*What the task requires:* The answer must consist of every line in the records below that contains the string "True".

─── Data ───

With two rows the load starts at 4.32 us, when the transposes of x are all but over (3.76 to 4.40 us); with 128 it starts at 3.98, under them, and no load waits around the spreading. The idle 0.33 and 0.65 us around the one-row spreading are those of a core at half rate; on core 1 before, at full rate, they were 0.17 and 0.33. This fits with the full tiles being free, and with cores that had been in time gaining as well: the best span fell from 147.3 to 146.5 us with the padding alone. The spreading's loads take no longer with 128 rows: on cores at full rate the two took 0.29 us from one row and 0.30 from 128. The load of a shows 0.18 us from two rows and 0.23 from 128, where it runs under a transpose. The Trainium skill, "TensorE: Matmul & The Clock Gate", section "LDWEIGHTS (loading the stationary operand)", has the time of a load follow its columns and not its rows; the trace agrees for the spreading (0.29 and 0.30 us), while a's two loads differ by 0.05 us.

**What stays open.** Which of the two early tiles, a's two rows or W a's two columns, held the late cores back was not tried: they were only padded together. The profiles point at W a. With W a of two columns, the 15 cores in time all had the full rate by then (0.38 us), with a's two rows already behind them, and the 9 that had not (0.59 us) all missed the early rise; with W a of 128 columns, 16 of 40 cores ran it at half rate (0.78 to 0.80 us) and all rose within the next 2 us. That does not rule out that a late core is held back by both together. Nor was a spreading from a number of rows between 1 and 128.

───
─── Data ───

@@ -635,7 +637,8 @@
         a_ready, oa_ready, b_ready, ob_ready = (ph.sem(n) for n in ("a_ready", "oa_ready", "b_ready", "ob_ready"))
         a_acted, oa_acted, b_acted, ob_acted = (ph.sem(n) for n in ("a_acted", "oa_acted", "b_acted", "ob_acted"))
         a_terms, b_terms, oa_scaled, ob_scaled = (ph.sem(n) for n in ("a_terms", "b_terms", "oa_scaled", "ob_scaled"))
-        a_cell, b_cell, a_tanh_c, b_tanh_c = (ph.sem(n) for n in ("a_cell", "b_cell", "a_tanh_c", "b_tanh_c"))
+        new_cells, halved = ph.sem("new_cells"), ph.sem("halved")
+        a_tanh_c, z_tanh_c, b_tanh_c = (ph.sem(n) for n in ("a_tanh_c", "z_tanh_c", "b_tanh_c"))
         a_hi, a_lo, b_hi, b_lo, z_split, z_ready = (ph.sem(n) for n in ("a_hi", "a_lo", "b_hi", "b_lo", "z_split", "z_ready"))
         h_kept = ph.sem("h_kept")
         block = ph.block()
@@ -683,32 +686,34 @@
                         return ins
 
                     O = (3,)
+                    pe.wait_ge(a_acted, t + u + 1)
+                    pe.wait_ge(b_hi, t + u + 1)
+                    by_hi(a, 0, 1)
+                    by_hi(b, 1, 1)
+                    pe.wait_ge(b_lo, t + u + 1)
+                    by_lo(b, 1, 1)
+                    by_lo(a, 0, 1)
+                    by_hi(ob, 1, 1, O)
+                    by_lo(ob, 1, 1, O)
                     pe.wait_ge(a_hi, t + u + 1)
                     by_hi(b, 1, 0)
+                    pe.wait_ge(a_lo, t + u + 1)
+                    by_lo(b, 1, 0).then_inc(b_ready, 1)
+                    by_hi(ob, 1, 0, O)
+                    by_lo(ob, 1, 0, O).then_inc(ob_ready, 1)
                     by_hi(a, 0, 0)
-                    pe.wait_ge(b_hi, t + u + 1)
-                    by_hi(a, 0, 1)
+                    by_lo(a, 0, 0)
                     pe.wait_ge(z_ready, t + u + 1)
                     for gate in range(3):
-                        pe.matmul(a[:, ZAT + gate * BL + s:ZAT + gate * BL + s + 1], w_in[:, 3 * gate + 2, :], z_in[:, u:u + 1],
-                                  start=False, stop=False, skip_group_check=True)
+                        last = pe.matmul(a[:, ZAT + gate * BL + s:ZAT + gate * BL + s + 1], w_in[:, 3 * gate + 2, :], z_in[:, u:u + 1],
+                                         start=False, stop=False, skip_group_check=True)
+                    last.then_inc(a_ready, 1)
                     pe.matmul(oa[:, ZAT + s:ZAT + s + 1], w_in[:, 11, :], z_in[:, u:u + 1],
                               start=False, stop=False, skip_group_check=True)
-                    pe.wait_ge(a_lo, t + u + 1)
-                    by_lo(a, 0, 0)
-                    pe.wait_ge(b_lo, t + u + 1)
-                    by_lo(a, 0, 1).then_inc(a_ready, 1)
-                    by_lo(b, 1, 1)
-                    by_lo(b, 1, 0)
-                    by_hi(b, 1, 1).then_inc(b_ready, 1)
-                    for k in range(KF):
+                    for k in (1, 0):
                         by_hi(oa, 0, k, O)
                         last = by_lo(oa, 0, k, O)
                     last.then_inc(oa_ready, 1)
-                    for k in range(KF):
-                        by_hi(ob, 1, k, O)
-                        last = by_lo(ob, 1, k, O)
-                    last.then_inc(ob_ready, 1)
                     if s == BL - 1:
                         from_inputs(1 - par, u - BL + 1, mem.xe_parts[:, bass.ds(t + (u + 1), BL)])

───

*Result of the task:*
-                                  start=False, stop=False, skip_group_check=True)
+                                         start=False, stop=False, skip_group_check=True)
                               start=False, stop=False, skip_group_check=True)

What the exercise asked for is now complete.